Now Putin is not stupid. He knows the USSR is never coming back. What he intended, I think, was to lament the loss of his country’s superpowers status, prestige, and respect. But here’s the thing: it is tough to be a superpower when your GDP is half of Britain’s; when you can’t fight the US in a conventional war because you know you’d be hammered; and when you live in perennial fear of China stealing the eastern part of your state.

So if you can’t actually be a superpower that can match the US, then what’s the next best thing? Well, you can act like one — especially if you sense weakness in your enemy. Putin began amassing troops on the Ukrainian border soon after Biden — a man the Kremlin thinks is old and weak — took office. Once that happened, he got Biden’s attention and it has never wavered since. Biden asks for meetings and calls. He expresses his willingness to talk to Putin any time and any place. That’s the most powerful politician in the world — and a traditional modern enemy — pretty much at your beck and call. That’s Russia being a world actor. That’s prestige; that’s status.

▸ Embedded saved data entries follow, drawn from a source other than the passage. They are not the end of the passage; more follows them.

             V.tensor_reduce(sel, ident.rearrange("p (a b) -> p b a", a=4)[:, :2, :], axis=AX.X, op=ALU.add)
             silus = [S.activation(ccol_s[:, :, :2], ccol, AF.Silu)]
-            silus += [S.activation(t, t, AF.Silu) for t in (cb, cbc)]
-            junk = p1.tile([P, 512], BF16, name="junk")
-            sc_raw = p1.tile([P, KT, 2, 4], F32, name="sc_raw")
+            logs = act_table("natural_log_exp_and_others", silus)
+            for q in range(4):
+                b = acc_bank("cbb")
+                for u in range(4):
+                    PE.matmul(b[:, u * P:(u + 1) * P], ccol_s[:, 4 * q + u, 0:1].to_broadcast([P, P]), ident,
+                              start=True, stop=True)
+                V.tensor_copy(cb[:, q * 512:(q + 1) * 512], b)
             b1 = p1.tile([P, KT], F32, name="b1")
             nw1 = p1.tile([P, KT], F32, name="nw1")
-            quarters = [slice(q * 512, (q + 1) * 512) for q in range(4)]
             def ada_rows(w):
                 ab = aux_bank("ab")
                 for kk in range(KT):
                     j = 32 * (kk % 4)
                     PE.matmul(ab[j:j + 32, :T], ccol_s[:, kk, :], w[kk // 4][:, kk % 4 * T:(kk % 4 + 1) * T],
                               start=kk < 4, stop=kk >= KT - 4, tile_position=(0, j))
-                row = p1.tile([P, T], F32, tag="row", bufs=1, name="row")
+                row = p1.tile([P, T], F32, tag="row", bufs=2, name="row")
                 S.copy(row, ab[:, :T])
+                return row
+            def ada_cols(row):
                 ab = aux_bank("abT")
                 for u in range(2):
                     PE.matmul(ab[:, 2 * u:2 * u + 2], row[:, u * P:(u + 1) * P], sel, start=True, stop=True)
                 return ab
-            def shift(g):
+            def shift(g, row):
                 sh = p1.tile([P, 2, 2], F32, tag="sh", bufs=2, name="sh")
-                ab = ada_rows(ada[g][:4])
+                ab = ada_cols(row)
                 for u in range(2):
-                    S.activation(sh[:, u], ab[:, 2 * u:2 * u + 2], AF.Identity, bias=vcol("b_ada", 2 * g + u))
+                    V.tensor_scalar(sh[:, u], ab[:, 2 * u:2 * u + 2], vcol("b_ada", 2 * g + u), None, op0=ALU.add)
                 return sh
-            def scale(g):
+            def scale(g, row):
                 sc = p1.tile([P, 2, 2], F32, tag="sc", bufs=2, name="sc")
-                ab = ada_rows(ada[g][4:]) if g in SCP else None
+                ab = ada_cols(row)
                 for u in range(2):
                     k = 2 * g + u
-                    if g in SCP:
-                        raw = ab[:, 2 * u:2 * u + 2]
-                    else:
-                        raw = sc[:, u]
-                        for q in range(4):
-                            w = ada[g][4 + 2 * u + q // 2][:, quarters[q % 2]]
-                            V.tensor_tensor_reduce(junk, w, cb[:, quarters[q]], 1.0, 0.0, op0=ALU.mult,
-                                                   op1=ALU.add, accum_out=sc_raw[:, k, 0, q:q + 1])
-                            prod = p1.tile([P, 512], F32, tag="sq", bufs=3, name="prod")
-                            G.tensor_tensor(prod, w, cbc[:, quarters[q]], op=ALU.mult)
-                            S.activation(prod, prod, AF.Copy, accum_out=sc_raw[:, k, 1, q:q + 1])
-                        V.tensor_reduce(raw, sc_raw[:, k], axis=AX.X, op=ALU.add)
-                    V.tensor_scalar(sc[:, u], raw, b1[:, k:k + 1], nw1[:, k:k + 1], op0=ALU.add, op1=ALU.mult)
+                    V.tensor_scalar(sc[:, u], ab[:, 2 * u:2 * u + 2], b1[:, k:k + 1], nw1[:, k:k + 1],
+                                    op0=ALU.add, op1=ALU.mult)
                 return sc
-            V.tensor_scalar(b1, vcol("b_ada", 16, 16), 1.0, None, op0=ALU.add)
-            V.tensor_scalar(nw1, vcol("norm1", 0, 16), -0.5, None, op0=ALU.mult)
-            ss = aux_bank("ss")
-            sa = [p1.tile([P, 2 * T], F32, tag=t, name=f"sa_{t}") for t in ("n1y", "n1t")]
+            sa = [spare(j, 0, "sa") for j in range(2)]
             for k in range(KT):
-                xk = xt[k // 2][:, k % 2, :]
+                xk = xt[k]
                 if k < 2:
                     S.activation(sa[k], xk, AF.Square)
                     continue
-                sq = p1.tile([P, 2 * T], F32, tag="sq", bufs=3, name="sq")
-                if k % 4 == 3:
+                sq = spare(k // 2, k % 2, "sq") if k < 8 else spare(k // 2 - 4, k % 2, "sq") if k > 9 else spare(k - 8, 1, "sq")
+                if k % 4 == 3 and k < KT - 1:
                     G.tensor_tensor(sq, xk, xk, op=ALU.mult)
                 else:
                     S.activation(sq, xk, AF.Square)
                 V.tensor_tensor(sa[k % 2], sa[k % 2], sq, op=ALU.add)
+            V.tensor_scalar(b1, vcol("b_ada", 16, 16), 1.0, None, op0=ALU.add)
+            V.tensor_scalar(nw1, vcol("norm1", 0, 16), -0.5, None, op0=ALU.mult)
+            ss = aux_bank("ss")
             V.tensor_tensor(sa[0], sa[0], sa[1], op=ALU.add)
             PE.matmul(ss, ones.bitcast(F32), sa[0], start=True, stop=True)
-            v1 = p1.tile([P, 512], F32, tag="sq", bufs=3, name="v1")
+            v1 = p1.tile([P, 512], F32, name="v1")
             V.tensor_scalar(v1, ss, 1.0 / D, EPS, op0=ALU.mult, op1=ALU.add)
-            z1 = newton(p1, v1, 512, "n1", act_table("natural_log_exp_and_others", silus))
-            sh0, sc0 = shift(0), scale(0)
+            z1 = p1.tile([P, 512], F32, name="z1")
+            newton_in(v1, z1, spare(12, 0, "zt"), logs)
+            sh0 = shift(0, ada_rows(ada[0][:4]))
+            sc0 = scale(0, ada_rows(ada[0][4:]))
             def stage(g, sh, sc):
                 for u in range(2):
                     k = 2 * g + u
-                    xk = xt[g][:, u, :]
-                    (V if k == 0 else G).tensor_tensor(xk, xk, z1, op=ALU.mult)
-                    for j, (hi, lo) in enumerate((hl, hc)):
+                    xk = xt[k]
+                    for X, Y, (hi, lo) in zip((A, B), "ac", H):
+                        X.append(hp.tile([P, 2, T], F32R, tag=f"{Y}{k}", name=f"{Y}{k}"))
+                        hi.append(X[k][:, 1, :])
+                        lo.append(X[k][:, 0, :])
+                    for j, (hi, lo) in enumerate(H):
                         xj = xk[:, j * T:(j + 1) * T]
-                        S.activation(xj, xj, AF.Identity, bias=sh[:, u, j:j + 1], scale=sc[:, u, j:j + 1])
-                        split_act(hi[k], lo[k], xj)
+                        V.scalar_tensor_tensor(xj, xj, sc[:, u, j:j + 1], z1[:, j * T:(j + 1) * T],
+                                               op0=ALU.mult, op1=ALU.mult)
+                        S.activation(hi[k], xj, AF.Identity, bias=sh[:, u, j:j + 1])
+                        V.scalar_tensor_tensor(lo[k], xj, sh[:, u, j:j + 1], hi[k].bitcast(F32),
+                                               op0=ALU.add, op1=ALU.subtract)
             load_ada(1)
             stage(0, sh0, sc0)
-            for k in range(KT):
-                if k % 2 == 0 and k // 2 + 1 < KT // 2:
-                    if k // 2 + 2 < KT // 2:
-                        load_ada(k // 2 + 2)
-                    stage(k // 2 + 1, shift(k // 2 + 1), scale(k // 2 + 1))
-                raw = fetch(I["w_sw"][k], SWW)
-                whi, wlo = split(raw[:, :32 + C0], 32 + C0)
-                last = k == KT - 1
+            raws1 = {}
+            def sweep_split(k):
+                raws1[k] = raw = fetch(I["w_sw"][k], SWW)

And while you’re there, why not remind the Europeans — especially the German government — who heats their voters’ houses? Get the new Chancellor of Germany in and make sure he knows the score. Get Emmanuel Macron to come round and plead with you, while you make him sit at the other end of a long table like a supplicant. Get one of your underlings to insult the British Foreign Secretary. And perhaps most importantly, get Ukrainian officials to say the country will never join Nato — which is of course what you fear more than anything else — and do it all without firing a shot, without marching to Kyiv, and without the inevitable sanctions and diplomatic isolation that would follow.

Don’t think this is the end, though. Far from it. BBC News headlines now squawk Nato’s warnings that there is no sign of Russia de-escalation. The Sun shrieks that a huge dawn invasion is set for today. The Kremlin, meanwhile, says troops that have been on “exercises” are returning to base. Back and forth and up and down the troops go, and with them the heart rate of the watching world.

You can be sure of this: the troops won’t all go home. A force will stay on the Ukrainian border so that Putin can raise or lower tensions whenever he needs— as well as use other means: reports are now coming in that Ukraine has suffered Cyber attack, almost certainly from Russia.

In this sense, Russia uses its presence similar to the way that Iran uses its nuclear programme: as a means of extracting concessions. So it threatens but it never fully acts — because to do so would mean to exchange leverage for punishment.

Putin has always been pretty rational, even cautious. It appears this is still the case. It may well be that after 20 years of acting like a Tsar, he has gone mad, like so many before him, and something crazy is coming. But for a moment it seems that this whole affair has been another big Russian victory. Putin has won this round — and we let him get away with it.